めがね越しの真実
ミハナ
めがね越しの真実
僕は無類のめがね好き。
そんな僕が、僕が思う理想のパーフェクトめがねという彼の存在を知ったのは7年前の新入社員歓迎会。
むすっとしてた彼は近寄り難かったけど、正直一目惚れで、アタックかけまくって了承を得たのはその一ヶ月後。
ノンリムフレームが似合う、超絶男前で、身長も高く、絶対にめがねを触らせなかった彼。
それだけでもめがねに絶対の警戒を払っていた彼が、ついに気を抜いたのが今の瞬間だったのだ。
これはもう千載一遇のチャンス、ノンリムフレームのツルが青いのも初めてマジマジと見たけども。
そっと寝てる彼から抜き取って、しげしげと翳し、慎重に掛けてみた時だった。
「これ、伊達めがね―――――! ! !!」
思わず叫んでしまって、慌てて口を閉じるも遅く、彼は怪訝そうに起きてしまった。
「なんだ、
などと宣う事実。
かなり口説き落として、七年目。
こんな真実は知りたくなかった。
「僕がめがね好きなの知っての狼藉か! ! 騙すなんて最低だ! !」
「明……」
彼にぎゅうっと抱きしめられる。
嬉しいけど、嬉しくない。
「明が知ろうとしなかったのが悪い。オレはいつ知られても良かったんだ。明が好きだから、めがねだけで判断しないだろうと思ってな」
優しいバスの低音が耳を擽っていく。
さらりと頭を撫でられ、更にぎゅっと抱きしめる腕に力がこもった。
「けど、違ったのか……お前はまだめがねだけに固執してたのか……? 」
そう言われると僕も弱い。
パーフェクトな彼が、しょげている。気落ちしている。それは大層胸をときめかすんだけど!
でも! 騙してたことには変わりがない! !
「別れー「別れられるのか? お前家庭能力もないし、男が苦手だったオレを可愛げで口説き落としたのは明だろ。今更オレをフれるのか」
そう言われるとぐうの音も出ない。
伊達めがねでも似合っていたのは事実だし、彼を僕の可愛い容姿で口説き落としたのも、男を好きにさせたのも真実で。

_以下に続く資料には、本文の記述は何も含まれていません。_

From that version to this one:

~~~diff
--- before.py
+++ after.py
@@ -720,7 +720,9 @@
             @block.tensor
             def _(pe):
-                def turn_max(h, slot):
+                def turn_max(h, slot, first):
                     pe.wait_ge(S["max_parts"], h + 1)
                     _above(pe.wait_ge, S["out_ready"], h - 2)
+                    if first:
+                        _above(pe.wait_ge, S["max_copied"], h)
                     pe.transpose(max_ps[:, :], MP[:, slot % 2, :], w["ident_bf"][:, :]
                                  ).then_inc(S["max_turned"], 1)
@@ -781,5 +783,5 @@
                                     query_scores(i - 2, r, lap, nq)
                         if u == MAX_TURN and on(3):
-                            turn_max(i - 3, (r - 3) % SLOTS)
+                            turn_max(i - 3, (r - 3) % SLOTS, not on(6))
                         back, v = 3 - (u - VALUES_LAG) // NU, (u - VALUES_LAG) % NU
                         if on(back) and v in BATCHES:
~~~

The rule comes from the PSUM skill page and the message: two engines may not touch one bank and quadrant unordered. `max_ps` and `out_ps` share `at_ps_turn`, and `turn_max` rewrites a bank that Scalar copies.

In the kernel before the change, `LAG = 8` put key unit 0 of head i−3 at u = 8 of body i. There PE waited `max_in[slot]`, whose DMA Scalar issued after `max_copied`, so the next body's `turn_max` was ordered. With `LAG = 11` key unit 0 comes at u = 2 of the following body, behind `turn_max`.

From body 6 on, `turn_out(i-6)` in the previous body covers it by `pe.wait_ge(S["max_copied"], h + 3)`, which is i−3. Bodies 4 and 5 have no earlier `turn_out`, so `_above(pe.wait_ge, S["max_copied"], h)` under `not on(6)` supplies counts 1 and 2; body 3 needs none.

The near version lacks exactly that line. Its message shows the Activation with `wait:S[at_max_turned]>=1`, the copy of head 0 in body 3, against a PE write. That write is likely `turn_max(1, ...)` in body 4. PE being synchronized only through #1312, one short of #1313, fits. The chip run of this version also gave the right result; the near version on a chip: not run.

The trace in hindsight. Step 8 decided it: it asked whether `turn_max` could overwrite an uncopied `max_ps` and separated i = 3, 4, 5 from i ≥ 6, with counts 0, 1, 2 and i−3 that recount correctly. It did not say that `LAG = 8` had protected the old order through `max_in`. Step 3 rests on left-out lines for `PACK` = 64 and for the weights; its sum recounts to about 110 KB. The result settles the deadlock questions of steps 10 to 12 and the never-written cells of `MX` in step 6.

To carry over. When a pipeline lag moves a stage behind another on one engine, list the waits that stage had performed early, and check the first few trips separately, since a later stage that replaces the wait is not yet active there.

そして、今更伊達めがねだからと言って、彼を嫌いになれないのも事実だった。
「……無理、大好きすぎる……でも、騙してたのは謝って」
僕が折れるしかなかった。
この七年で骨抜きにされた僕は、もう彼以外に考えられないのだから。
ソファに押し倒され、初めてめがね無しの彼を見上げたら、やっぱり僕の胸はときめいた。
「めがね無しのオレの姿でも惚れさせてやるから、覚悟しとけよ」
「あ、結構……っん、おこだったのね……」
彼が服の裾から手を入れる、それだけで甘い声を上げる僕に、彼はにやりと笑った。